Livro III: as calamidades externas de Roma sofridas sob a proteção de seus próprios deuses

Do edito de Mitrídates, ordenando que todos os cidadãos romanos encontrados na Ásia fossem mortos

Essas coisas, repito, passo em silêncio; mas de modo algum posso calar-me a respeito da ordem dada por Mitrídates, rei da Ásia, de que num dia todos os cidadãos romanos residentes em qualquer parte da Ásia (onde grande número deles se ocupava de seus negócios particulares) fossem mortos: e essa ordem foi executada. Quão miserável espetáculo se apresentou então, quando cada homem foi súbita e traiçoeiramente assassinado onde quer que se encontrasse, no campo ou na estrada, na cidade, em sua própria casa ou na rua, no mercado ou no templo, no leito ou à mesa!

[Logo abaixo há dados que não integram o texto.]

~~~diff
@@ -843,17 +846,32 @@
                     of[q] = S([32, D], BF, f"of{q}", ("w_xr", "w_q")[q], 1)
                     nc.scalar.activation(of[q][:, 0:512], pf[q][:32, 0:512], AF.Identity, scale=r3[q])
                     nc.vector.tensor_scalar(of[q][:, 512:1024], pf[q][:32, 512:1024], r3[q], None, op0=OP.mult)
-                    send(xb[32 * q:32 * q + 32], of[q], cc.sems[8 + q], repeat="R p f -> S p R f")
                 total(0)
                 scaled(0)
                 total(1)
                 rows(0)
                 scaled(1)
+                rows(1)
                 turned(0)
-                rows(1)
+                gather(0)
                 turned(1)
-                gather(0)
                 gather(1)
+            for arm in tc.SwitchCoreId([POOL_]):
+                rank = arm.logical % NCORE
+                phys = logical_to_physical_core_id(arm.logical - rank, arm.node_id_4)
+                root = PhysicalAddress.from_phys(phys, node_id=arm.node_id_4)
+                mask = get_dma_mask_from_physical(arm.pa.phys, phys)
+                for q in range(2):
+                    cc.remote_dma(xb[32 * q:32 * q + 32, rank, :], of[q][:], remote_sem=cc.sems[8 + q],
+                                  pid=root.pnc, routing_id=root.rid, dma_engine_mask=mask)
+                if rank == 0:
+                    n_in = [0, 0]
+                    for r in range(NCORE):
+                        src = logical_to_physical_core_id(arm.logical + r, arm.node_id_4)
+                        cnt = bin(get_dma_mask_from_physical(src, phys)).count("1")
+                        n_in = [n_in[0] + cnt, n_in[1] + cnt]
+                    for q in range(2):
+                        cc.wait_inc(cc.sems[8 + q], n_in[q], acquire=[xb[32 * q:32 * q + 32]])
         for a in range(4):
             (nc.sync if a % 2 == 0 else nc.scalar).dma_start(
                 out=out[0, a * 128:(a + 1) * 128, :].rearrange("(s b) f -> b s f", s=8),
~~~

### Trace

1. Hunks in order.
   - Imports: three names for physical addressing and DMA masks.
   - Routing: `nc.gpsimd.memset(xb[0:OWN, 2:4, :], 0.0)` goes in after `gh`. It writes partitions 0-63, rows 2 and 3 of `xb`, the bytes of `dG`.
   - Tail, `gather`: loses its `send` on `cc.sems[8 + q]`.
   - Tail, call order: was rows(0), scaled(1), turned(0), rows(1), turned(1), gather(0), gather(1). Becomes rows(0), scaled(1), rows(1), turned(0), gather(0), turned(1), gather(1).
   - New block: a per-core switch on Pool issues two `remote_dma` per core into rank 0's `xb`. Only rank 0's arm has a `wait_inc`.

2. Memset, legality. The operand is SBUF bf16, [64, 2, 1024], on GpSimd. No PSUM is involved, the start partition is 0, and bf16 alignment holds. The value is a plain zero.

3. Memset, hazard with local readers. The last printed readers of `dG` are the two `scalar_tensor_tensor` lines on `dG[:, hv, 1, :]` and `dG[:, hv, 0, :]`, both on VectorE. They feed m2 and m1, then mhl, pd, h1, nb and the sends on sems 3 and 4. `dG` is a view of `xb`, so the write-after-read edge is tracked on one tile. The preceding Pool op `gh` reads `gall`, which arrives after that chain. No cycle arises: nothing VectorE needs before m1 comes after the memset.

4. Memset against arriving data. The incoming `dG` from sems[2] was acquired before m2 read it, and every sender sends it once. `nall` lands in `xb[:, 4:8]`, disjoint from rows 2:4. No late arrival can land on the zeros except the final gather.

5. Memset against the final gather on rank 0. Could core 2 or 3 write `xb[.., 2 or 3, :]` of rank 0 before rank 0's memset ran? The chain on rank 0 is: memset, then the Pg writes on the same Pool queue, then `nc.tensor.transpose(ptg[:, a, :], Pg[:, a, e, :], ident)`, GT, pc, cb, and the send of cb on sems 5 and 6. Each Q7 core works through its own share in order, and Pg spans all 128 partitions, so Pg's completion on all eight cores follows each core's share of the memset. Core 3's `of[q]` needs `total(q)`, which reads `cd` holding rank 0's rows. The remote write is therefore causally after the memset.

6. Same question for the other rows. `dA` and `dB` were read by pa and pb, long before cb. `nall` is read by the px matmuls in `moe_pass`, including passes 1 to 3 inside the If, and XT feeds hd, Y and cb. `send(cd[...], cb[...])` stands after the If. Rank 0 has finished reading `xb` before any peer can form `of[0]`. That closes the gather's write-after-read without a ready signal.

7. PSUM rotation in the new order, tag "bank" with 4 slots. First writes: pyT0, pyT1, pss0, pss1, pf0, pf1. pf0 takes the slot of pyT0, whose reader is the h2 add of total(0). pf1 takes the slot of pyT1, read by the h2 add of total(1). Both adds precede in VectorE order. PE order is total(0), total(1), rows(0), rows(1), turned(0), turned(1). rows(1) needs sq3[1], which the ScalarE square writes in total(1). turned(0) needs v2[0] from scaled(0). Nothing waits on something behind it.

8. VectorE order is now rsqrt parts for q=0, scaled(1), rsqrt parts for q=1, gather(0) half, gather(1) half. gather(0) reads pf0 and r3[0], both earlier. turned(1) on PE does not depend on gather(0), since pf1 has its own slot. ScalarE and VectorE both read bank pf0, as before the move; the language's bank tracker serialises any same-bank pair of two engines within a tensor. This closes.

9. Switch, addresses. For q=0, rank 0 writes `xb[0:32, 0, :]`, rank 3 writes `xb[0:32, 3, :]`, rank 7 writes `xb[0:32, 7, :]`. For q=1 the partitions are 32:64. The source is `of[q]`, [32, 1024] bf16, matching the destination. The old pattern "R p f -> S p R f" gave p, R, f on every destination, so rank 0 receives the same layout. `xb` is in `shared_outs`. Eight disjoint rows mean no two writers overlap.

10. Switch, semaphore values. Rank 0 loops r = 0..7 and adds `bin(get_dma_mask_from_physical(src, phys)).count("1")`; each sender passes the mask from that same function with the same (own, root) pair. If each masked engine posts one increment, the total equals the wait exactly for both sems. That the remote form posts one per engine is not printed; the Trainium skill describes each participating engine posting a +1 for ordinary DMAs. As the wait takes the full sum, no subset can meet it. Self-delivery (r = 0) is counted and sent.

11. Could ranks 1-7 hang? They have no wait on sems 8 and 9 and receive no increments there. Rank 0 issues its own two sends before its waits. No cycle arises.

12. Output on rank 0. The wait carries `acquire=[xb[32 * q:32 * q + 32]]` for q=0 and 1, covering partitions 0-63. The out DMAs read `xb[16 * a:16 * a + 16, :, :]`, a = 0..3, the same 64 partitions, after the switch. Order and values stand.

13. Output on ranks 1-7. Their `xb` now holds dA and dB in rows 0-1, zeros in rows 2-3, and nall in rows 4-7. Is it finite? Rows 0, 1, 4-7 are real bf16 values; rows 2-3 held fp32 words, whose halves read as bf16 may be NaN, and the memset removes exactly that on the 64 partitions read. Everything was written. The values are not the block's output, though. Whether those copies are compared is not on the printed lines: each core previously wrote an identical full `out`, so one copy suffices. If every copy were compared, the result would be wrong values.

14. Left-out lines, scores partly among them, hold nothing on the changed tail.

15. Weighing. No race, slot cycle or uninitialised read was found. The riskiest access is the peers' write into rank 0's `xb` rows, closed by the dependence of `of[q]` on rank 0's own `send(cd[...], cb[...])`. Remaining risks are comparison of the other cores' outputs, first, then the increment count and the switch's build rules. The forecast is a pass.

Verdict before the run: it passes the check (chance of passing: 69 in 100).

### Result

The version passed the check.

Pensai nos gemidos dos moribundos, nas lágrimas dos espectadores e até dos próprios executores. Pois quão cruel necessidade era aquela que compelia as multidões dessas vítimas não apenas a presenciar essas abomináveis carnificinas em suas próprias casas, mas até a perpetrá-las: a mudar de súbito o semblante da branda bondade da amizade e, em meio à paz, dar início ao ofício da guerra; e, direi eu, a infligir e receber feridas, sendo o morto trespassado no corpo, e o matador no espírito! Teriam, então, todas essas pessoas assassinadas desprezado os augúrios?
Não teriam eles deuses públicos nem domésticos a consultar quando deixaram seus lares e partiram para aquela viagem fatal? Se não os tinham, nossos adversários não têm razão para queixar-se destes tempos cristãos nesse ponto, visto que muito tempo os romanos desprezavam os augúrios como vãos. Se, por outro lado, consultaram de fato os presságios, que nos digam que bem disso obtiveram, mesmo quando tais coisas não eram proibidas, mas autorizadas, pela lei humana, se não pela divina.